I’ve also been writing articles related to computer science, in French, on my blog (written in Erlang) which you can visit at http://da-bhm.org .

If you want to contact me, you can reach me at `` or on IRC (on the networks freenode and epiknet) under the nickname : `drk-sd`.

Why darcs

It would probably surprise a lot of people but darcs has been the first VCS I ever used. Of course I’ve had to use git and mercurial since, but was never satisfied by them, as they are, in my opinion, not as flexible as darcs is. That is why I keep using darcs for my personal projects.

However, my experiences with the other VCS have been useful, as I realized what /tools/ darcs still lacks to become a /popular/ project. That’s why when I heard that darcs was a potential mentoring organisation for the summer of code, I saw a great occasion to help on improving darcs.

My project

My first idea, was to develop a GUI for darcs, such as gitk for git. It still is a (major) part of my project, but when I was thinking about how to organize such an application and how to make it interact with darcs, I encountered a problem. Indeed, while I was starting reading darcs codebase I discovered that the “IOs” have not been separated from the actual “operations”.

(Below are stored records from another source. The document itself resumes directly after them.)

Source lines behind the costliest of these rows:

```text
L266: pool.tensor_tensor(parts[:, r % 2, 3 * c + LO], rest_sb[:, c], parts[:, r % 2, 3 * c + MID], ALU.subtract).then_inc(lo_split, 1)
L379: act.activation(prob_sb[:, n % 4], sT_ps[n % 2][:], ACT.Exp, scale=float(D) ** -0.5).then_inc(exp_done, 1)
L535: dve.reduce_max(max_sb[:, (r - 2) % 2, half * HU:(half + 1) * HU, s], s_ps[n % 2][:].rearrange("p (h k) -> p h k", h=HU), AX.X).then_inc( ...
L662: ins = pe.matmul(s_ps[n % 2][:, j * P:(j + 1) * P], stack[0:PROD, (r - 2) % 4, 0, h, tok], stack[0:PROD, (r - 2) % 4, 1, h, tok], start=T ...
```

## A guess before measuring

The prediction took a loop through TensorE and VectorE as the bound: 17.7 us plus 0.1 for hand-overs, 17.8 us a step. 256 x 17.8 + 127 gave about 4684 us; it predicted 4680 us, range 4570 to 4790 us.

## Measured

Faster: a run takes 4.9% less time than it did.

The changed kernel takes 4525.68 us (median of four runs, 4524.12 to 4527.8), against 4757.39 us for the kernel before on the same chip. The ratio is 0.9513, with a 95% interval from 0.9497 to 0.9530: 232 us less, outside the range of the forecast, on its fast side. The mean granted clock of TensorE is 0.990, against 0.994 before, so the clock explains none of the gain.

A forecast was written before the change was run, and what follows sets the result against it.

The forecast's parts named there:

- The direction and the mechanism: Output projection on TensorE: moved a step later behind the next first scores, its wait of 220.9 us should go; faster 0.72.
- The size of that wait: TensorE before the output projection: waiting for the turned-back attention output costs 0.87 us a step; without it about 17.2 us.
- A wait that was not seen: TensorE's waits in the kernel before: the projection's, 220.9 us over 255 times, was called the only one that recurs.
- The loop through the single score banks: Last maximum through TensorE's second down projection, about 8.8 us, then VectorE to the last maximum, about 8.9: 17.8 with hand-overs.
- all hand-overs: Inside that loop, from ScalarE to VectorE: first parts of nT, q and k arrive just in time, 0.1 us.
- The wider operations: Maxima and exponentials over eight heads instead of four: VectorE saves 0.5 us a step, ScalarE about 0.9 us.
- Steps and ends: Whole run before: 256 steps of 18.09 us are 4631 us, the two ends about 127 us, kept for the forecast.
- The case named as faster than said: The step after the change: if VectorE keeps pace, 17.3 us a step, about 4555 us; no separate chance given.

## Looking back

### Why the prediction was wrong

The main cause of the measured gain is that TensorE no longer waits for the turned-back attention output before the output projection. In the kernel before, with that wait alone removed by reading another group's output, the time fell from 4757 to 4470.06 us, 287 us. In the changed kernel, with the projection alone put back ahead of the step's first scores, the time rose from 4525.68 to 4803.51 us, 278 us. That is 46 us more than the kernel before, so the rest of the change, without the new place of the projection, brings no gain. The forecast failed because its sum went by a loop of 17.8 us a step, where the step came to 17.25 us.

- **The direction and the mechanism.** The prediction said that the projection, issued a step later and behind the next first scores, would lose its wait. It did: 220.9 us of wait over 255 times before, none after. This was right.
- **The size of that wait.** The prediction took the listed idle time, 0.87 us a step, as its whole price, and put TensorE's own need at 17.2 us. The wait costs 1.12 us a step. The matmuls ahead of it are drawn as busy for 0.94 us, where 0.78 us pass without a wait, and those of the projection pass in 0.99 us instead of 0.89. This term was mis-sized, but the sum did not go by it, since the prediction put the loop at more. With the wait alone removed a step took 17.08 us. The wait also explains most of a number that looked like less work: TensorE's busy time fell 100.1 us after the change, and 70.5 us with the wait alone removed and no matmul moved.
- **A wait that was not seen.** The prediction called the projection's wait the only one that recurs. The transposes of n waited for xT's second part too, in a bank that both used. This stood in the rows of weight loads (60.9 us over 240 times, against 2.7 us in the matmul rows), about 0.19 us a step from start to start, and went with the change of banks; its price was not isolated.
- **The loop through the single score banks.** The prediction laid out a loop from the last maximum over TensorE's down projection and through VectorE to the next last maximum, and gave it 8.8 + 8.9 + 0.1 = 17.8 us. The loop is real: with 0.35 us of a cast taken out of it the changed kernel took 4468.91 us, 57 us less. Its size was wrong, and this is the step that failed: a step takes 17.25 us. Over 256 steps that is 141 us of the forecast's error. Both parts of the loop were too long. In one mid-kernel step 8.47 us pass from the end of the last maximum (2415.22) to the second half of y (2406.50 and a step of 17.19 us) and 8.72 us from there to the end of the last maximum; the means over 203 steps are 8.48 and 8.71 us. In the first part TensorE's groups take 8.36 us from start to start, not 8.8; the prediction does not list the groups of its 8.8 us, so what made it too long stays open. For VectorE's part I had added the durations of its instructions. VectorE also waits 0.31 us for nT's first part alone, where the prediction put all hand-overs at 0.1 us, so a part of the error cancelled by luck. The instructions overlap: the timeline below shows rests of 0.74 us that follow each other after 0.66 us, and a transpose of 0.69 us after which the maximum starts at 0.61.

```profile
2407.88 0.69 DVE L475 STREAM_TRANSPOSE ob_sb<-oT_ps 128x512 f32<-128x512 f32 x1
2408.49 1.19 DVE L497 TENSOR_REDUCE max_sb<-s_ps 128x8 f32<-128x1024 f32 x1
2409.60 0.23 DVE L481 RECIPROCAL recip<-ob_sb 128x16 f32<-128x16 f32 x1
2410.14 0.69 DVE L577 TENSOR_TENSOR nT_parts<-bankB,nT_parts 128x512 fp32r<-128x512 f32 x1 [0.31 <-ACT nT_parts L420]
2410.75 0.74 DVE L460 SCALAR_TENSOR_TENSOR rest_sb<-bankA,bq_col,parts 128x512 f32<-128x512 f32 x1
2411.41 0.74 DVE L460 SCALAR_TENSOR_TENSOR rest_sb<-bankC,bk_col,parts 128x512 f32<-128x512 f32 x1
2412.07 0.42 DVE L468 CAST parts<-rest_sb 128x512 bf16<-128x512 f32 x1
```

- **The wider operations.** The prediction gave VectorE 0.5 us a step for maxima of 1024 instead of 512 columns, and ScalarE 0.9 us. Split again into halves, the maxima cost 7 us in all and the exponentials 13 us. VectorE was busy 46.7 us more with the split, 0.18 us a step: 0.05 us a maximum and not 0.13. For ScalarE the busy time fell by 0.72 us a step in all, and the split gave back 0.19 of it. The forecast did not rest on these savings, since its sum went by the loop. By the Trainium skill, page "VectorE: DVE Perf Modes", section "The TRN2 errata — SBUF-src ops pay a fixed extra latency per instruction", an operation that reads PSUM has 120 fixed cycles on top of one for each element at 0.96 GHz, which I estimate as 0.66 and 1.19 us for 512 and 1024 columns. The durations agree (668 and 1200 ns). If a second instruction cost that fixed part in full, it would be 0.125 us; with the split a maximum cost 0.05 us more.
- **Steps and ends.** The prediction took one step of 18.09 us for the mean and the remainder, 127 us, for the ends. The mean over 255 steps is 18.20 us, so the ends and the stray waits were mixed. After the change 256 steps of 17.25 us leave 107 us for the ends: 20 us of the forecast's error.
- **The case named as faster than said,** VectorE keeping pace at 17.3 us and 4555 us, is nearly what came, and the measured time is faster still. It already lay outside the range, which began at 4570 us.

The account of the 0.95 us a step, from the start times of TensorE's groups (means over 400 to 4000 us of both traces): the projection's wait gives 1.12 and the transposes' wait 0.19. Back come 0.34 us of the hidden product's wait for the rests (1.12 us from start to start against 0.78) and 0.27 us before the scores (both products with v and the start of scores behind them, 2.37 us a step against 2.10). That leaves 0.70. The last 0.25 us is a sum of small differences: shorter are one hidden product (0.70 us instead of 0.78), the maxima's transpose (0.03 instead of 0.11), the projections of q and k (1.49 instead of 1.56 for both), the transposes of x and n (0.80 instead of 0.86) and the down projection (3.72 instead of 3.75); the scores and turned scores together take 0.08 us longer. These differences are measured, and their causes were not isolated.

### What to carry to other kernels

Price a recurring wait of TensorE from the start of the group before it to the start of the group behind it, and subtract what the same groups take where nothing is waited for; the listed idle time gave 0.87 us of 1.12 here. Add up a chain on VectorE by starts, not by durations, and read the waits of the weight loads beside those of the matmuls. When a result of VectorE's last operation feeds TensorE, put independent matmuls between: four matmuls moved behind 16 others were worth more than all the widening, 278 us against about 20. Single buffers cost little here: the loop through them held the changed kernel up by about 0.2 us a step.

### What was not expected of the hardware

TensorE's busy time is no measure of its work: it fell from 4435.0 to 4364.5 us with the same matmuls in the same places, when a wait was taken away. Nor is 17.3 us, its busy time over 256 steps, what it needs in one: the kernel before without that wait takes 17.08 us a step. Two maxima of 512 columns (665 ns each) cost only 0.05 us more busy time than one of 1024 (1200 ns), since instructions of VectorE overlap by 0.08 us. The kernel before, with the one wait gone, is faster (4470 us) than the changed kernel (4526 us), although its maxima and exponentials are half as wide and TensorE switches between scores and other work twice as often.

After discussing with Eric Kow (a.k.a. `kowey`) about that problem, I’ve come to the conclusion that it would be impossible for me, or anyone else to develop an application which would use darcs’ core modules. The command line interface and darcs’ core modules are too deeply bound to envisage such an application.

Knowing that, I figured that if I wanted to successfully and elegantly build a GUI application on top of darcs, I would have to modify the codebase to separate the IO parts from the “other” parts. Of course I see this not only as a duty for building the GUI I envisage, but also as a necessity for darcs itself.

Such a work has already been started by Florent Becker (a.k.a. `gal_bolle`), and I plan to continue it.

How I plan to organize it

As you’ve certainly guessed, the first part of my work will be to reorganize darcs’ codebase to separate the IOs from the rest. I believe that’ll take me a few weeks. Sadly, I won’t be totally free to work on that until the end of June, as my exams take place in June. I will try to start working on it during May, but as I said it won’t be a full-time activity until the end of June. However, I expect to have finished it by mid-July.

That being done, I’ll begin to work on the GUI. For the moment I envisage doing it with Gtk2Hs. The first thing I want to implement is visualizer for the patches tree and a way to see the changements induced by a certain patch. That shouldn’t take more than a week or two to be completed.

And after that

After doing what I listed above, I don’t know how much time will be left before the end of the summer. I hope enough for me to implement a few more functionalities. But even if not, I sure will continue to work on it, although I will certainly slow down because of the school and everything.